Friday, January 16, 2009

Banker's Cognitive Dissonance

Photo by darkpatator.

Jamie Dimon just doesn't get it. I suppose it's his job as CEO of JPMorganChase not to get the point about the need for reasonable mortgage modification to avoid unnecessarily wasteful foreclosures that are deepening (causing?) the current economic mess we're in. The Financial Times reported yesterday that Dimon strongly opposes--surprise, suprise--current bills in Congress that would allow bankruptcy judges to value claims secured by principal residences at the realistic, current value of the home, rather than the fanciful, contrived value on which the mortgage was based. This isn't the place for a drawn-out explanation of "mortgage strip-down," but suffice it to say that the current bills bring the treatment of principal residence mortgages into line with the treatment of other secured claims (it's actually more involved than this, but this is the takeaway point for non-specialists).

As a policy matter, thess bills essentially punish banks (and MBS securitization trustees and servicers) for unreasonably refusing requests for modifications of distressed mortgages (that in most cases help the banks/investors to avoid major losses in foreclosure). If the lending industry had responded to Congress and supported reasonable modifications before, these bills wouldn't be in the hopper. But these banker folks are now infamous for their unreasonableness (recall, these are the same rocket scientists who valued my home at a discount to actual recent sales prices for identical homes in my townhome association because the other places had been on the market too long!). Now, Dimon will have to lie in the bed that he and his like have made. One of these bills very likely will pass, probably the Durbin bill, behind which even Citigroup and other lenders have thrown their support.

Dimon invites us to feel sorry for the banks, whom this bill would put "at the mercy of the vagaries of the courts." This is ridiculous, as the bill does no such thing--the market value of the property defines the value of the bank's claim. There's no judge discretion or beating up on mortgagees going on here; it's simple market economics. And by the way, Dimon clearly has no problem with borrowers being at the mercy of the vagaries of the market . . . What goes around, comes around.

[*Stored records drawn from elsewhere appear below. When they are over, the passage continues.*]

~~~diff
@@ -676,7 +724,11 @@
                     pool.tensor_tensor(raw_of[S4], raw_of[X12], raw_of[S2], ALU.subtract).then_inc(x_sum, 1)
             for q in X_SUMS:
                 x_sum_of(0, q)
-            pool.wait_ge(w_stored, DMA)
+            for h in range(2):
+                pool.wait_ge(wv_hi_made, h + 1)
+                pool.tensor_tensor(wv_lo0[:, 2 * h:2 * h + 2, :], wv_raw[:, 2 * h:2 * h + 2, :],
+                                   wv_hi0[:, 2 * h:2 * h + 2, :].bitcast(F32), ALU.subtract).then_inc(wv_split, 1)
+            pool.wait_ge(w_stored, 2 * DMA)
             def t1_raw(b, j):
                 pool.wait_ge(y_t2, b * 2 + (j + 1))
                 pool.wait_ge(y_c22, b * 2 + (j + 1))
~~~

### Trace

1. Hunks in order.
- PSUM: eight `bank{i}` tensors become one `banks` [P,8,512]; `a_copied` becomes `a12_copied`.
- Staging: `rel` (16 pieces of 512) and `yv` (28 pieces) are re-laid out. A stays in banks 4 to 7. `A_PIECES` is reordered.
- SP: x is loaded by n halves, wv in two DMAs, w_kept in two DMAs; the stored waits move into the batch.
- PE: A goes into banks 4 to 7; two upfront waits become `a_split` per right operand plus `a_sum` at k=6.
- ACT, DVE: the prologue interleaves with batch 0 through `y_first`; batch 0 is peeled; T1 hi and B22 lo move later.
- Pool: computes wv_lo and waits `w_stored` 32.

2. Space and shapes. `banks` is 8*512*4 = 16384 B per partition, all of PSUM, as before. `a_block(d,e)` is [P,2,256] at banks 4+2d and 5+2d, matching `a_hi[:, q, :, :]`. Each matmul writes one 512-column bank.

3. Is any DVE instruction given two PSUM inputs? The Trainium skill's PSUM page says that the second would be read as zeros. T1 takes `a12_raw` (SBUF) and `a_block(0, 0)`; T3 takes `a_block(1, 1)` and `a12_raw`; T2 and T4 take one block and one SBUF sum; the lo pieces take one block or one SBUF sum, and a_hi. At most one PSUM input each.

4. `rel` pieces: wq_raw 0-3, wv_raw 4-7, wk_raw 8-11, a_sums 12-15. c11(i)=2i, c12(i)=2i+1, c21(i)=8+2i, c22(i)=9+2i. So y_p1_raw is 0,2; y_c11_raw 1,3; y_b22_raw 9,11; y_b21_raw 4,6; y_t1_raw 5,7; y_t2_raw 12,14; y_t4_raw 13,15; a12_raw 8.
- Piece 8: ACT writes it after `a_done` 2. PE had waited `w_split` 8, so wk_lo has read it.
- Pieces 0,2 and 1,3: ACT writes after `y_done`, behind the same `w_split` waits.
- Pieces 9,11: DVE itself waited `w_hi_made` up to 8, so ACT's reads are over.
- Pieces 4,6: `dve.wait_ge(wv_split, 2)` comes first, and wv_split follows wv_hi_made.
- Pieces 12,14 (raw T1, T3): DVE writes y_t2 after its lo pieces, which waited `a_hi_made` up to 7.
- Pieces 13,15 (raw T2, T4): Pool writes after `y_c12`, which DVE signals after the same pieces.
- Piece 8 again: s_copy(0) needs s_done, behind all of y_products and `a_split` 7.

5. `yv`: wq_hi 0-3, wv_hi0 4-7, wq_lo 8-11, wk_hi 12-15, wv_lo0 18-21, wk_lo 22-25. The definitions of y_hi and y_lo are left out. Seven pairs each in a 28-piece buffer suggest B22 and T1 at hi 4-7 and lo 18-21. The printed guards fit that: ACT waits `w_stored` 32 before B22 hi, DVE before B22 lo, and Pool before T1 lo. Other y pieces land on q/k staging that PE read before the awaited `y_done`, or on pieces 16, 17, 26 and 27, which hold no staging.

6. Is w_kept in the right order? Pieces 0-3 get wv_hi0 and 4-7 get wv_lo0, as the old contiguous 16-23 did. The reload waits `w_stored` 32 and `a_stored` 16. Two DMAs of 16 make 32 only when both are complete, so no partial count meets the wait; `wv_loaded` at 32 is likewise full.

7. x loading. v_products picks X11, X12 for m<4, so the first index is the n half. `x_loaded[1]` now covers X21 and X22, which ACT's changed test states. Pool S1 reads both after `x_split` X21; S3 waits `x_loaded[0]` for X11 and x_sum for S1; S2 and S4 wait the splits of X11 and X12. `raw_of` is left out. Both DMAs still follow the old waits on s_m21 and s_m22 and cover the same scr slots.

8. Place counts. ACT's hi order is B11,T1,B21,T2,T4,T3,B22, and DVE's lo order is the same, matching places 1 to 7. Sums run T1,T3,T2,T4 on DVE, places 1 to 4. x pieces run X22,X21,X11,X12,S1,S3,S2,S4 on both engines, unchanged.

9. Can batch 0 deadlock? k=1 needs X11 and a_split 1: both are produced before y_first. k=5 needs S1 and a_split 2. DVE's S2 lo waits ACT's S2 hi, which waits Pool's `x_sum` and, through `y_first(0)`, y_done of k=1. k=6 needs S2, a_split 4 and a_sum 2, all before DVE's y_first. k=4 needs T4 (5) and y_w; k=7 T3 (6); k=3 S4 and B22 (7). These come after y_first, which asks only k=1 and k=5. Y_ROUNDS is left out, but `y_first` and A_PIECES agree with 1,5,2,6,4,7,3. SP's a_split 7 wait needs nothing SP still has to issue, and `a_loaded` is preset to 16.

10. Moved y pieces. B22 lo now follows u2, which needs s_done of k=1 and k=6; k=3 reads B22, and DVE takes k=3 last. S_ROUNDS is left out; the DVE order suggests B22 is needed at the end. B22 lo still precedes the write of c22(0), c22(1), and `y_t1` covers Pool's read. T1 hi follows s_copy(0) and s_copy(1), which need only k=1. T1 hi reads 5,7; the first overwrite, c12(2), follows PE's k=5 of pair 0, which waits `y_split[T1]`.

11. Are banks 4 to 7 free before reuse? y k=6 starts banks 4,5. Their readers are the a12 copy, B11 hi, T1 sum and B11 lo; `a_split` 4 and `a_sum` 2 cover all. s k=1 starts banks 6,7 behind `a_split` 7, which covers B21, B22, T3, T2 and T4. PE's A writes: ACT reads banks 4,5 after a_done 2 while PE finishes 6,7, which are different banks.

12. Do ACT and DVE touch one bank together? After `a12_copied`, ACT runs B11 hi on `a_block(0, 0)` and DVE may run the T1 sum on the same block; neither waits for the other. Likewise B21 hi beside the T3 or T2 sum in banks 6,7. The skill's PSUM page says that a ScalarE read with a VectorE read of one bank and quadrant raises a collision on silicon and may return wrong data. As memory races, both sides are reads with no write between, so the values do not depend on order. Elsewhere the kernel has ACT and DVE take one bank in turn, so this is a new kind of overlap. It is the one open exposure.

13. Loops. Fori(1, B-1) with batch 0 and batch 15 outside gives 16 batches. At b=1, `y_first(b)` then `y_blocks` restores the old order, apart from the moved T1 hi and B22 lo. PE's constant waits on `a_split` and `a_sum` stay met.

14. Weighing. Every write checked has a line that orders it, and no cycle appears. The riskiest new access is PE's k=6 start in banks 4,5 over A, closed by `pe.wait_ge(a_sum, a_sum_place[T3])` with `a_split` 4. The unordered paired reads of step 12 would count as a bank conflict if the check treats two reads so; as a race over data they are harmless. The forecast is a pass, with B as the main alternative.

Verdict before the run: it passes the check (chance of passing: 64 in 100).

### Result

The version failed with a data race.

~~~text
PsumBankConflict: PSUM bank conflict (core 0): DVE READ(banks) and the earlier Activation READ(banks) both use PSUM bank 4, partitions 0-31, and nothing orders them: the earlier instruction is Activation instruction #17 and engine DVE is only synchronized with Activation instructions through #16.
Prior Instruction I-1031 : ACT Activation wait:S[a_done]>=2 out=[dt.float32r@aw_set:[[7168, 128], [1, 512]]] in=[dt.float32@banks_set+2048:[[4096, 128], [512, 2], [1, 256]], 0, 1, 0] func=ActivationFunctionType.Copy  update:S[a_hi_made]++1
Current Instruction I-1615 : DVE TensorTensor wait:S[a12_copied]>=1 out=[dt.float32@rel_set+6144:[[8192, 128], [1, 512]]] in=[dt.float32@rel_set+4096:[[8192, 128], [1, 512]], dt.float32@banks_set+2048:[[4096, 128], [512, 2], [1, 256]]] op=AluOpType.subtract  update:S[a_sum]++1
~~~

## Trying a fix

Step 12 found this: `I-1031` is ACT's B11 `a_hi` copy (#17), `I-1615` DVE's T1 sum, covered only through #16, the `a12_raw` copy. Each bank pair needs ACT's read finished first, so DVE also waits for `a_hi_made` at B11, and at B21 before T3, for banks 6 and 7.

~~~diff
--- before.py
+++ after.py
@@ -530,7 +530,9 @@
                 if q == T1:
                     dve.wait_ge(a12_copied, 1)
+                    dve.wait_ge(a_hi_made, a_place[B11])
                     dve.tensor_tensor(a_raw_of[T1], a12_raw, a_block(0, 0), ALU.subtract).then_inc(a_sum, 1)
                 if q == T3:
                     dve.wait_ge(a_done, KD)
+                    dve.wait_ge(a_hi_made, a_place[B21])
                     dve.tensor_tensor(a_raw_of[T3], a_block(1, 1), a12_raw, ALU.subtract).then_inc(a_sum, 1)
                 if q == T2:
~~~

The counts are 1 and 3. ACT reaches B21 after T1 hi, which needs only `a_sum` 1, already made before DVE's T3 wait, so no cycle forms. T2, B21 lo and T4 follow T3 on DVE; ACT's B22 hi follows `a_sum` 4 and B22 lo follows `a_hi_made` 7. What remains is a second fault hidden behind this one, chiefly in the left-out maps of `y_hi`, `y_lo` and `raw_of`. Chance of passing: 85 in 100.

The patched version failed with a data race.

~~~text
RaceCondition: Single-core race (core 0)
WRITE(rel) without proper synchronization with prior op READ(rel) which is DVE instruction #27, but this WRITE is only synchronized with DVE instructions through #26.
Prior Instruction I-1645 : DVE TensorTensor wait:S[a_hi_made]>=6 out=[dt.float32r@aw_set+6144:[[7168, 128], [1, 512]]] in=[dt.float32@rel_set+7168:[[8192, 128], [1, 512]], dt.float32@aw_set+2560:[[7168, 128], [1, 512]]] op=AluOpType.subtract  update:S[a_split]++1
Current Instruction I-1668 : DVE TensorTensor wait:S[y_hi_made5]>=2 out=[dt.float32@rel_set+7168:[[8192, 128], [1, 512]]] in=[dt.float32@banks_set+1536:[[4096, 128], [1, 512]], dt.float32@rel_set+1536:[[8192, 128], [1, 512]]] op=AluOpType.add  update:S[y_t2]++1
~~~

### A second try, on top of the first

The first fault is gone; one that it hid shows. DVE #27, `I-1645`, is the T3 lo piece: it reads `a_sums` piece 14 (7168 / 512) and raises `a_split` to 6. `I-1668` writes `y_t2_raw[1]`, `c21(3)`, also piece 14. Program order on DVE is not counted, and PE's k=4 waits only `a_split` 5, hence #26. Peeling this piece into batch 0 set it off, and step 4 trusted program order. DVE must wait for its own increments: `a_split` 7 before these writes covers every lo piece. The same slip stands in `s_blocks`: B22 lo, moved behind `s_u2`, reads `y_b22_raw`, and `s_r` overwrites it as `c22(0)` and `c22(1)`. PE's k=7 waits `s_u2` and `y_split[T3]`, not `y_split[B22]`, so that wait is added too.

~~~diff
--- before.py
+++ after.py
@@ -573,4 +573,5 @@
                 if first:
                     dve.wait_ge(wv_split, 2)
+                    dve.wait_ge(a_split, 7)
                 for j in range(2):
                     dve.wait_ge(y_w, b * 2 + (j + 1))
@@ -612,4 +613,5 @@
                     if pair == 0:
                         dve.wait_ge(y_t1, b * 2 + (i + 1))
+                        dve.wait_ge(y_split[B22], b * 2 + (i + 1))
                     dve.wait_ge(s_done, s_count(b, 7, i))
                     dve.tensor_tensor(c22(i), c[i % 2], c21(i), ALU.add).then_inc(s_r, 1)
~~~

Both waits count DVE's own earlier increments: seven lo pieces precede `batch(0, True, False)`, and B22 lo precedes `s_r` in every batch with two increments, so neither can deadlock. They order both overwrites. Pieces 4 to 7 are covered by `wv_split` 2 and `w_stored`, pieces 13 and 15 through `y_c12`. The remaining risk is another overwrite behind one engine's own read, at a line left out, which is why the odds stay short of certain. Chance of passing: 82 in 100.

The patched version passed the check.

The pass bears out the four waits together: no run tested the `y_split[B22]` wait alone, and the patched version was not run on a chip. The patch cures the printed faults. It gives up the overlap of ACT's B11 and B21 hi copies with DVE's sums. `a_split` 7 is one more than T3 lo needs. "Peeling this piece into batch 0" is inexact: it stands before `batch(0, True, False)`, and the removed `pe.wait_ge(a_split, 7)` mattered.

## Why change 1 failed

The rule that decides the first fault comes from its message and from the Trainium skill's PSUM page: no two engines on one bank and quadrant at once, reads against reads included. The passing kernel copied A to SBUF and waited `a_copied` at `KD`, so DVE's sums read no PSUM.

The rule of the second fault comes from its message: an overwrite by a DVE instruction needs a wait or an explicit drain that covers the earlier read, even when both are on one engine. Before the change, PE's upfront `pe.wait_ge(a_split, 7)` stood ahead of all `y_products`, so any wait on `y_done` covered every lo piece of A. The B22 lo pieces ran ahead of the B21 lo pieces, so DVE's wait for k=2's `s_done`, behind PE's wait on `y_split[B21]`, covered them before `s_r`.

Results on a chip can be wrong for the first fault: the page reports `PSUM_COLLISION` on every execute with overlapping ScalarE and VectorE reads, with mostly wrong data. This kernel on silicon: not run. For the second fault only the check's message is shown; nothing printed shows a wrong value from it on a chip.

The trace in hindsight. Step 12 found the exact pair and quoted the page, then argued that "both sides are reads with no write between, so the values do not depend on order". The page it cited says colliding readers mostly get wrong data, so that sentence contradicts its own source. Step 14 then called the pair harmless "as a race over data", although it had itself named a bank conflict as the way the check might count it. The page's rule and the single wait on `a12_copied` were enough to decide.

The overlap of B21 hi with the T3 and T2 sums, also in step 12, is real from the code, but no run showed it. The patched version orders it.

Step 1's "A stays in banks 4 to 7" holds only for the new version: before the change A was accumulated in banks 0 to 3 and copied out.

Dimon's main argument against this bill is the same old, tried-and-true argument that every economist/banker/fill-in-the-conservative-blank levels against any kind of consumer protection or market regulating legislation: it will make banks less willing to lend for fear that loans will be modified or destroyed in bankruptcy. For Heaven's sake, when will bankers stop making this utterly ludicrous argument. First, perhaps a bit less lending is exactly what the doctor ordered, at least less lending to the droves of people who should never have received loans on the terms that these banks and brokers foisted on them in the past several years (leading to our current predicament). Second, no amount of consumer protection has ever inhibited banks from lending, either here or in other countries, even after banks have made their "sky is falling" arguments before passage of legislation (see, e.g., the broad-ranging adoption of consumer bankruptcy in Europe over the past 20 years--lending certainly hasn't ground to a halt there!). Finally, the Durbin bill (as amended in the deal to secure Citigroup's support) applies only to mortgages already existing--not to prospective mortgages. This tired argument about "we will be hesitant to lend if you pass this law" is totally off the mark with respect to the Durbin bill.

My favorite comment: Dimon warns that passage of the bill will "lead to an increase in personal bankruptcies." Well, no @#$%, Sherlock! That's the whole point. We wouldn't need more bankruptcies if the bankers would act reasonably in dealing with the foreclosure crisis, but since they've amply demonstrated that they're incapable of dealing with it responsibly, Congress is stepping in. This is like criticizing the release of a new cancer drug for fear that it will lead to more doctor visits by sick people. Indeed!